In an interview with Healio | Nephrology News & Issues, Rubin said he is not completely in favor of banning use of the procedure.

“My key issue with NRP is that we declare death (if not brain death) on the basis of the Uniform Declaration of Death Act definition — ‘irreversible cessation of circulatory and respiratory function’ — and then proceed to reverse circulatory function,” Rubin said. “Proponents of NRP tend to hinge on the fact that death was ‘declared’ and ignore the fact that this declaration was made based on a criterion proved incorrect. Death can be misdiagnosed.”
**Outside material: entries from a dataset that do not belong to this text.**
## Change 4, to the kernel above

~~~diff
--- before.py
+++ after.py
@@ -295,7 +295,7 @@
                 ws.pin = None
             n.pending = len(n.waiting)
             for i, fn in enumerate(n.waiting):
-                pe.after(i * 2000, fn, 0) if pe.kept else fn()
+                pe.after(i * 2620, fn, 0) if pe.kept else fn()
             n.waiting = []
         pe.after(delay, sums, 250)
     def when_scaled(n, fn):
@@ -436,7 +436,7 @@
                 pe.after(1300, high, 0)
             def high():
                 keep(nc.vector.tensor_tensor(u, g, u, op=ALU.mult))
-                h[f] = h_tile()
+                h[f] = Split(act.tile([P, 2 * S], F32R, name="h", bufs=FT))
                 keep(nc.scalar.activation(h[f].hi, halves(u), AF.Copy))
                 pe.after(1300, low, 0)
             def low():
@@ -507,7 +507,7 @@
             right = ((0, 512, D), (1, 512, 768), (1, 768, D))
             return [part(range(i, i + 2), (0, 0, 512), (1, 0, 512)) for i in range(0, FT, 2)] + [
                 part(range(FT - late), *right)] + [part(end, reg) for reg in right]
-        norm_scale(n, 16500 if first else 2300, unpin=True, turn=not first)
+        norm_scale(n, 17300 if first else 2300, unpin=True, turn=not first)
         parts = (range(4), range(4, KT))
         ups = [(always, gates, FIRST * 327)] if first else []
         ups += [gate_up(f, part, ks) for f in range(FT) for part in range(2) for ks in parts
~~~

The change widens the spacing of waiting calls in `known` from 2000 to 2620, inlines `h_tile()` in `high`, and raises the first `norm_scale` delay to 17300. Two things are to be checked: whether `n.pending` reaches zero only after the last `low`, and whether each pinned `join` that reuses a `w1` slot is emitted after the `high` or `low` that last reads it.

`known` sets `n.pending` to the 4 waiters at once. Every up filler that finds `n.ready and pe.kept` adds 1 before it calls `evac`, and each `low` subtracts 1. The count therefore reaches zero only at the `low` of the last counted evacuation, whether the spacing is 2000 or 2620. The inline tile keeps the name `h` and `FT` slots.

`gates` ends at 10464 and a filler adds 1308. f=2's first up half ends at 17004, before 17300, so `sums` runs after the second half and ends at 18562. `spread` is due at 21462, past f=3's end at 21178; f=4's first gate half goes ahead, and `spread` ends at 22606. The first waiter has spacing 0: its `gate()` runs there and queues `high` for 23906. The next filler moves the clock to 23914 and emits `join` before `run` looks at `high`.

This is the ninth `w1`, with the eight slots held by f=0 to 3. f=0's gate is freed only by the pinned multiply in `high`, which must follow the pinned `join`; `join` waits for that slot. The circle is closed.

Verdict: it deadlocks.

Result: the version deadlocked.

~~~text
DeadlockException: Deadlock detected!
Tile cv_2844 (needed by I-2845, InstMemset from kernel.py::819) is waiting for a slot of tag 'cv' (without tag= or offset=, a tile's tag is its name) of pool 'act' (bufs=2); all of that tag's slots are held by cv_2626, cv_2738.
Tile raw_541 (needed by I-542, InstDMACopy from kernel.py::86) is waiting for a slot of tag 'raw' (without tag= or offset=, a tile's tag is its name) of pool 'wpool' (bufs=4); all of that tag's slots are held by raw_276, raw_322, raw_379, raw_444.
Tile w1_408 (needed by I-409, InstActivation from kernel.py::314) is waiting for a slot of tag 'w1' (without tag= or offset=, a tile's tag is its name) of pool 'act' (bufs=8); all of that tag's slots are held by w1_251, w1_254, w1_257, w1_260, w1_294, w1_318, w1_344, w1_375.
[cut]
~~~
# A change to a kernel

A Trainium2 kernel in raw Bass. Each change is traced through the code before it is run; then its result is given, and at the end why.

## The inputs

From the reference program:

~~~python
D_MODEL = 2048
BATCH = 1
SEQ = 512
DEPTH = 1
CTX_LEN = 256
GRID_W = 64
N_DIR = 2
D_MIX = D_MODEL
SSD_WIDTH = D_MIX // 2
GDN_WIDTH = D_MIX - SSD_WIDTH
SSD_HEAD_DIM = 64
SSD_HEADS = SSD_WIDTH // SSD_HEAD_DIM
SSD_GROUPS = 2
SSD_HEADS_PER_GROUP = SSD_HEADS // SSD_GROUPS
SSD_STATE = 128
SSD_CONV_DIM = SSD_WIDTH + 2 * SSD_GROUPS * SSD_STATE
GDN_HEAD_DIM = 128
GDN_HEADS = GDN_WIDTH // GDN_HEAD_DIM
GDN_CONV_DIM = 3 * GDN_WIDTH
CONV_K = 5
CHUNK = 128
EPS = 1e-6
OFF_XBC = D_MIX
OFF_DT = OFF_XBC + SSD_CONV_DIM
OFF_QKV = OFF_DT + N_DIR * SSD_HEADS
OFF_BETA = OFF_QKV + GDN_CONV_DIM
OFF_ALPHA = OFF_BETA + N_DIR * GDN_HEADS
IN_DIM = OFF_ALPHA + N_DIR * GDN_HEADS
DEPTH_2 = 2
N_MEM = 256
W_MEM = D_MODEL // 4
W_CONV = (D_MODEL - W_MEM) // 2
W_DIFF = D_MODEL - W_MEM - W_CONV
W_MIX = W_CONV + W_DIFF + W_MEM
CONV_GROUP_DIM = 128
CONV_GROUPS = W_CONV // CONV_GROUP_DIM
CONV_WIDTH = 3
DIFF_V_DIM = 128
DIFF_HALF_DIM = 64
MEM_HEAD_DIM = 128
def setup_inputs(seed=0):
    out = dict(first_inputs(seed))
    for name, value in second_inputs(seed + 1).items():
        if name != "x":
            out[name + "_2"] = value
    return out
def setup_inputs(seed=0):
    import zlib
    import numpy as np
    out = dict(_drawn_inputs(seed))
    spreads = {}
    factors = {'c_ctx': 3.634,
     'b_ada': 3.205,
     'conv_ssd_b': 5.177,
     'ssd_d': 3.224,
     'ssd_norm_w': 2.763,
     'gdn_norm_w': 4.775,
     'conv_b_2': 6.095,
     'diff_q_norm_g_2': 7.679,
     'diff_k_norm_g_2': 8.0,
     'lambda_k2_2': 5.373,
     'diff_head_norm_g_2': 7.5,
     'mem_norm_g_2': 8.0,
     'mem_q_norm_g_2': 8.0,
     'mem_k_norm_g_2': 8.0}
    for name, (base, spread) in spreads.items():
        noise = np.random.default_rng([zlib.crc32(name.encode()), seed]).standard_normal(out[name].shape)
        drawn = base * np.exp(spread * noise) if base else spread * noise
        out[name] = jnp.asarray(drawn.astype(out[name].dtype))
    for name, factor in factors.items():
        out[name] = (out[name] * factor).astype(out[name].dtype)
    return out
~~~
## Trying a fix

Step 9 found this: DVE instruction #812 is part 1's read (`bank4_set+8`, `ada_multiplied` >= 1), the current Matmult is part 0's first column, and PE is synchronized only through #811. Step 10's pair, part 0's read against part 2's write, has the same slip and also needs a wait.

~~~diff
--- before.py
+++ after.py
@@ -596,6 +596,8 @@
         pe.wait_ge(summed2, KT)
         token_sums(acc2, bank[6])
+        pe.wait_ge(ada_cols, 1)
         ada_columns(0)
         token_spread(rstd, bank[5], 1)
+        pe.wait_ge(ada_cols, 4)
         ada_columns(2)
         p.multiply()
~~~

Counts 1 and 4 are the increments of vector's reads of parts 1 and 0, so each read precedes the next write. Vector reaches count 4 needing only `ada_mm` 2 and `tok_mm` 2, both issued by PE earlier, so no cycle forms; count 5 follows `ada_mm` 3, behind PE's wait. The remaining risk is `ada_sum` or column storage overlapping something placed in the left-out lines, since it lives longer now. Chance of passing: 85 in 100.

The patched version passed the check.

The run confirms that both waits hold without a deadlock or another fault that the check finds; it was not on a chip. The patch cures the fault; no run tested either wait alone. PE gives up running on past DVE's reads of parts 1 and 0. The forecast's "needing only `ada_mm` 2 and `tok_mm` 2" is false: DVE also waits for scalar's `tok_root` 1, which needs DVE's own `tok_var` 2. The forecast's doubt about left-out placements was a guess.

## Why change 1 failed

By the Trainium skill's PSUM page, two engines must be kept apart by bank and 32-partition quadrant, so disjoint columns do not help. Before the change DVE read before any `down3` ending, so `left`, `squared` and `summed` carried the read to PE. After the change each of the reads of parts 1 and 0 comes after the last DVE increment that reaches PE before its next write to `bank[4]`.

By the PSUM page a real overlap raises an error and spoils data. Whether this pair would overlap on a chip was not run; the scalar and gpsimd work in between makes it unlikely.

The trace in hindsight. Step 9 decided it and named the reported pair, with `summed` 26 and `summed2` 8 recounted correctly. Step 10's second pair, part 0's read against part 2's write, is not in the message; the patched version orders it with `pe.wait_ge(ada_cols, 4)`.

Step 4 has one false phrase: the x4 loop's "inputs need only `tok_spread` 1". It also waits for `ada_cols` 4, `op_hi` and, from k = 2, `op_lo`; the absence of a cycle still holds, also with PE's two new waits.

While Rubin acknowledged in his editorial that using NRP is directed at helping patients in need — “Although in the noble context of organ donation from a dying patient, many could understandably justify NRP” — he wrote, “ ... euthanasia under any circumstances remains a line this country has not, and should not, cross. Certainly, no individuals or institutions should be empowered to proceed before achieving broad societal consensus.”

“I completely understand the appeal of NRP and believe the intentions of proponents of NRP are noble and well placed,” Rubin told Healio | Nephrology News & Issues. “I also don’t necessarily believe that NRP is immoral or unethical at least from the patient’s perspective; if a patient is dying, care is going to be withdrawn regardless, and they are going to donate organs.

“ ... If we as a society can agree on an updated definition, a challenging task which would require a definition that captures everyone that we agree to be dead, and also somehow will include patients in the state they are in during NRP but does not unduly include people we do not agree are dead — then all problems here are solved.”

Hickman agreed it is time for a more structured approach to using NRP, including techniques that insure perfusion does not reach the brain. “Clamping the brachiocephalic (artery) is the standard technique I have seen and occludes the major and second most major blood vessels to the brain,” Hickman said. “But there are some studies in the neurology literature that the blood vessels that go to your spinal cord can also feed your brain stem or posterior brain.

“But the papers written on this topic have said, ‘We don’t know how much’ and ‘is it significant enough’ to mean anything if NRP is performed,” she said. “I think as a profession we need to address this. That will require some rigorous studies.”

The value of NRP in protecting the quality of donated organs comes at a time when transplant centers reject a high percentage of organs as unusable, Concepcion said. “Given the high DGF rates we have right now, and which are only bound to increase as we push to utilize more DCD kidneys, interventions that can minimize DGF or shorten its duration can provide tremendous value,” Concepcion, an associate editor for Healio | Nephrology News & Issues, said. “Prolonged DGF is tough on patients, caregivers and the health care team, and alleviating that would not only potentially improve outcomes and quality of life but also increase utilization of kidneys that would otherwise be discarded.”